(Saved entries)

-- Opening Marker --

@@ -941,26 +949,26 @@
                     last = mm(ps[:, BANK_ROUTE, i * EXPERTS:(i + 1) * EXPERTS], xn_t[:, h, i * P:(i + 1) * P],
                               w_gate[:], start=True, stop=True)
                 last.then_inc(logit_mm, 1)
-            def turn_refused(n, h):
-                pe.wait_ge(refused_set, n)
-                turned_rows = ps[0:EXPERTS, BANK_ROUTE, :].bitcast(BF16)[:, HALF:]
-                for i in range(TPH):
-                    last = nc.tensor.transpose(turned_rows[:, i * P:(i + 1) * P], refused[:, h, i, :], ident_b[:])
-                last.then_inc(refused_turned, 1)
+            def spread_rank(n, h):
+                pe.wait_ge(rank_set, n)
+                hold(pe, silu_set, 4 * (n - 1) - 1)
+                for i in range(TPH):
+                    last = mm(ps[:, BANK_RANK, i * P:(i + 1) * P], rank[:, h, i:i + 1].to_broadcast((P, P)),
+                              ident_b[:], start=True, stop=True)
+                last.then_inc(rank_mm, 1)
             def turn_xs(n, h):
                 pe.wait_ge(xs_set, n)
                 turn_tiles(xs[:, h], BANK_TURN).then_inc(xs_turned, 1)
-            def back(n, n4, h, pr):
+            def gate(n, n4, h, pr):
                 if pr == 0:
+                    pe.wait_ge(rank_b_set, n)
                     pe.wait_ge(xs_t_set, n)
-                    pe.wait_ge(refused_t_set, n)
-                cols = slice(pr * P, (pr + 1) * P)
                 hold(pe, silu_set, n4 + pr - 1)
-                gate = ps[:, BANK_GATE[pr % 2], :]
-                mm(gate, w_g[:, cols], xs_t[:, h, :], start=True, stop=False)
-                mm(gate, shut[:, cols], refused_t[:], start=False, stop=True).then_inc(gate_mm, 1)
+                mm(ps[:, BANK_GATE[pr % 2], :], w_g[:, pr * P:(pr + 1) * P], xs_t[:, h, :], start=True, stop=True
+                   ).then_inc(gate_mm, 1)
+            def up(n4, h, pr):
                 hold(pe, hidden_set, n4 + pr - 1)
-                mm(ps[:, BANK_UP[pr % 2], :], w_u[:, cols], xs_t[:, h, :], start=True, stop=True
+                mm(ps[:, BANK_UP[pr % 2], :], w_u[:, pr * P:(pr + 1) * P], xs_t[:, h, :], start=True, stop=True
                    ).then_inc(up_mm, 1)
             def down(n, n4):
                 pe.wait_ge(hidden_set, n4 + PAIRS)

-- Closing Marker --

(Exercise details)
What you give back must be the stretch above, starting at the line with "ident_b[:], start=True, stop=True)" and ending at the line with "gate = ps[:, BANK_GATE[pr % 2], :]", copied exactly.

(Output for this exercise)
+                              ident_b[:], start=True, stop=True)
+                last.then_inc(rank_mm, 1)
             def turn_xs(n, h):
                 pe.wait_ge(xs_set, n)
                 turn_tiles(xs[:, h], BANK_TURN).then_inc(xs_turned, 1)
-            def back(n, n4, h, pr):
+            def gate(n, n4, h, pr):
                 if pr == 0:
+                    pe.wait_ge(rank_b_set, n)
                     pe.wait_ge(xs_t_set, n)
-                    pe.wait_ge(refused_t_set, n)
-                cols = slice(pr * P, (pr + 1) * P)
                 hold(pe, silu_set, n4 + pr - 1)
-                gate = ps[:, BANK_GATE[pr % 2], :]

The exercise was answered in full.